Later, when senior board member Cliff Kuhlman required assistance understanding the process, Delagrange eagerly rushed to explain to him how to vote — Delagrange was met with jeers of dissatisfaction from the audience, and was replaced by someone who appeared to be serving as an assistant to the Chair during the hearing.

The board consists of five men and two women, Debbie Brownell and Cassie Wilkins. Brownell, who voted to terminate, only spoke during the hearing and quickly claimed there should be “no debate.” Wilkins, who voted against termination, did not speak up throughout the over four hours of proceedings. This is unsurprising, as she would likely be subject to the very same witch hunt if she dared express support for the women beyond her vote.
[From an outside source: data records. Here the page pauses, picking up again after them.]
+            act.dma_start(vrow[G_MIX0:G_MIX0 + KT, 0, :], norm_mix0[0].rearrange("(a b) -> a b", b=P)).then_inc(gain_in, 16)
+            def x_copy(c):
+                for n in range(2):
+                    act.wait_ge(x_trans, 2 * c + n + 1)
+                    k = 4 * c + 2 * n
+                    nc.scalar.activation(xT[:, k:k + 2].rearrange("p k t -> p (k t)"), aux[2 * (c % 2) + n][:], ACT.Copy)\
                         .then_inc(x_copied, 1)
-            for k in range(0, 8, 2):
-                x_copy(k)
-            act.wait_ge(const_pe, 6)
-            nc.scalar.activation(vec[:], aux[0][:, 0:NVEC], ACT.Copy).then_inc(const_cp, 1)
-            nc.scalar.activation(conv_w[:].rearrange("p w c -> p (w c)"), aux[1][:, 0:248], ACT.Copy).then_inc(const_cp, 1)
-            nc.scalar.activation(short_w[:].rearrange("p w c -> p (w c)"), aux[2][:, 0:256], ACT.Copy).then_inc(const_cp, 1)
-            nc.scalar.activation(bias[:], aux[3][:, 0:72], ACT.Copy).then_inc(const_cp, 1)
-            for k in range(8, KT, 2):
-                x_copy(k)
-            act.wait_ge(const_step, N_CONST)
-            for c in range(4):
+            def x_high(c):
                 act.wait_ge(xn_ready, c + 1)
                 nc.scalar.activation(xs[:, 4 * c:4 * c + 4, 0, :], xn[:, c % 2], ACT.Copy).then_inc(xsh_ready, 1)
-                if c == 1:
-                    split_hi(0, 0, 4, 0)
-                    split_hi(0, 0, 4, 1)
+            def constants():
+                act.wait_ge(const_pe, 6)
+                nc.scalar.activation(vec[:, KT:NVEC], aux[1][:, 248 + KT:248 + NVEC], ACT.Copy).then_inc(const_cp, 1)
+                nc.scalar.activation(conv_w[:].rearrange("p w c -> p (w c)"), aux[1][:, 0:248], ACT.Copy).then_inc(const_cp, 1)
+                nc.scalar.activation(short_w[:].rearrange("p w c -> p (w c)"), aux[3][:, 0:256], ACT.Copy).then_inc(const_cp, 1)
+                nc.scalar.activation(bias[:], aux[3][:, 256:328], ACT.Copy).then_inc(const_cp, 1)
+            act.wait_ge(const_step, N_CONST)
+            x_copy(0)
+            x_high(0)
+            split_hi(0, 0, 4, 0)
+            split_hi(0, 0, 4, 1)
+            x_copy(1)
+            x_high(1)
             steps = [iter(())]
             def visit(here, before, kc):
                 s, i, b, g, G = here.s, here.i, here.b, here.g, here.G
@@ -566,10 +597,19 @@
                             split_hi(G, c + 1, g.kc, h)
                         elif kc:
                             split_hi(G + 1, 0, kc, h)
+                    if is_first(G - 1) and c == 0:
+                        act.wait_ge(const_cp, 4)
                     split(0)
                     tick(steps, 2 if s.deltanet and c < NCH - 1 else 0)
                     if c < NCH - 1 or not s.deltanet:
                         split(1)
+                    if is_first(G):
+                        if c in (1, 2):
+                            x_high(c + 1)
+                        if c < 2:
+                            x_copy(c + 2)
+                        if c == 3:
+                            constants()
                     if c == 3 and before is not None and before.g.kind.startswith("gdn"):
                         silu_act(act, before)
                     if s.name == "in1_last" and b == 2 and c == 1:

Rachel and Katie expressed their appreciation of the three board members who voted against their termination, telling 4W:

“We are grateful to the three board members (Richardson, Wilkins, and Neville) that did their civic duty to review facts and personally found us not guilty of any false claims of board policy violation that the superintendent claimed in his recommendation for termination. These three board members had the courage to expose the true reason superintendent Kolb recommended for termination- ideas shared in our I Resolve video which was created and posted on our own time (spring break) with our own resources.”

Despite the board’s vote, Rachel and Katie say they have enjoyed widespread support from the local community, and beyond.

Hundreds of people attended the hearing both in person at the Grants Pass High School library and online via Zoom. At its peak, over 240 attendees were on the Zoom meeting, with many expressing support through their display names with additions such as “#FreeSpeech” or “I Resolve.” Prior to the hearing, over 1,000 community members signed a petition by the Women’s Liberation Front asking the District to protect educators’ freedom of speech.

Katie told 4W that many district staff have been “silently supportive,” saying, “Many have written to us and the board with support and fears of their own retaliation.”

Parents and students have also expressed support for I Resolve, thanking the two women for “protecting kids and standing for the rights of all.”

“There is no way to say thank you enough to our supporters. The support is empowering and further provides motivation to keep fighting for justice and protection of our first amendment rights and the rights for all individuals.”

According to Rachel and Katie, members of the local Grants Pass community have begun planning for a recall petition to remove the four board members who voted to terminate them: Chairman Scott Nelson, Debbie Brownell, Brian Delagrange, and Cliff Kuhlman.

Their lawsuit against the school district is proceeding in the US District Court of Oregon.

Supporters of I Resolve are asked to contact their local school boards, state board of education, and US lawmakers in Congress to request “pragmatic, tolerant policies for education that honor all students and staff.”